#### AIM OF THE TASK
Retype, word for word, every line from the one holding "The same harm" through the one holding "## The review in hindsight" in the entries below, both included, and only those lines.

::::::::

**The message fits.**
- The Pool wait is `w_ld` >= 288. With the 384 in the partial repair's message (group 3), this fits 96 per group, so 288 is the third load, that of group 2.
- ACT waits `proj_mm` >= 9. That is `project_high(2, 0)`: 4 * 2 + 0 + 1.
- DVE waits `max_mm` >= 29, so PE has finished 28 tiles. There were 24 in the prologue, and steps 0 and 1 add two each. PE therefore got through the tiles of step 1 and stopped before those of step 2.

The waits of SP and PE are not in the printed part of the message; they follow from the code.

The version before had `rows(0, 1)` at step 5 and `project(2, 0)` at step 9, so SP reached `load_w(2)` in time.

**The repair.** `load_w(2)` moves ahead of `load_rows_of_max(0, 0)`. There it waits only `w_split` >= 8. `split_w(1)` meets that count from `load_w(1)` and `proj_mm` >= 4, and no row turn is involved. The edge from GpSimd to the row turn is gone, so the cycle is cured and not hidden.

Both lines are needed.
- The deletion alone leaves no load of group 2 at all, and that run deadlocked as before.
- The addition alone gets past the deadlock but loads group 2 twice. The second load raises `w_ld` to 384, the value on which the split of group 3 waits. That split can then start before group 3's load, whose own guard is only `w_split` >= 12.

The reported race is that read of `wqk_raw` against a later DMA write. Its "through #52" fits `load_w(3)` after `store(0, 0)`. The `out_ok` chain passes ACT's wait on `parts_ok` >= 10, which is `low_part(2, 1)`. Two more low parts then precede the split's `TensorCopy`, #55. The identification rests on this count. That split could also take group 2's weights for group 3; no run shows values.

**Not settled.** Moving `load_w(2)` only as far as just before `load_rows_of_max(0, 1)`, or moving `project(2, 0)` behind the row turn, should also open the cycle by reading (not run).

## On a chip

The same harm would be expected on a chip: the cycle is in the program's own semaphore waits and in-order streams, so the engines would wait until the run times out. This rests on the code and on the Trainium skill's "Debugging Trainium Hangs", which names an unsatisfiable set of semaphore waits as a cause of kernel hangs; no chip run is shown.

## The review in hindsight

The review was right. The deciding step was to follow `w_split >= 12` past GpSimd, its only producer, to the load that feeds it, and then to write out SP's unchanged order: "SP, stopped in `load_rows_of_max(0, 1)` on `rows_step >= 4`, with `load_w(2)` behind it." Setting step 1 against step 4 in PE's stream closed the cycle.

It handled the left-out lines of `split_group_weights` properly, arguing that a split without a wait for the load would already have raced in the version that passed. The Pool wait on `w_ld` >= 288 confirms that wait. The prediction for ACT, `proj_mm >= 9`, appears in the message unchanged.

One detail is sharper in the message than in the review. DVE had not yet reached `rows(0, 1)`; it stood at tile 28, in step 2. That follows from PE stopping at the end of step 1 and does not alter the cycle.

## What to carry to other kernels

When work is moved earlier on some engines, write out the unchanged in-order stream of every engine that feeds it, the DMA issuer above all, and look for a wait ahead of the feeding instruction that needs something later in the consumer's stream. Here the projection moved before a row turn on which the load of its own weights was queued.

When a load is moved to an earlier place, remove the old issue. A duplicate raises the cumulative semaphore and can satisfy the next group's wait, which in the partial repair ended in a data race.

::::::::

#### WRITTEN SOLUTION
The same harm would be expected on a chip: the cycle is in the program's own semaphore waits and in-order streams, so the engines would wait until the run times out. This rests on the code and on the Trainium skill's "Debugging Trainium Hangs", which names an unsatisfiable set of semaphore waits as a cause of kernel hangs; no chip run is shown.

## The review in hindsight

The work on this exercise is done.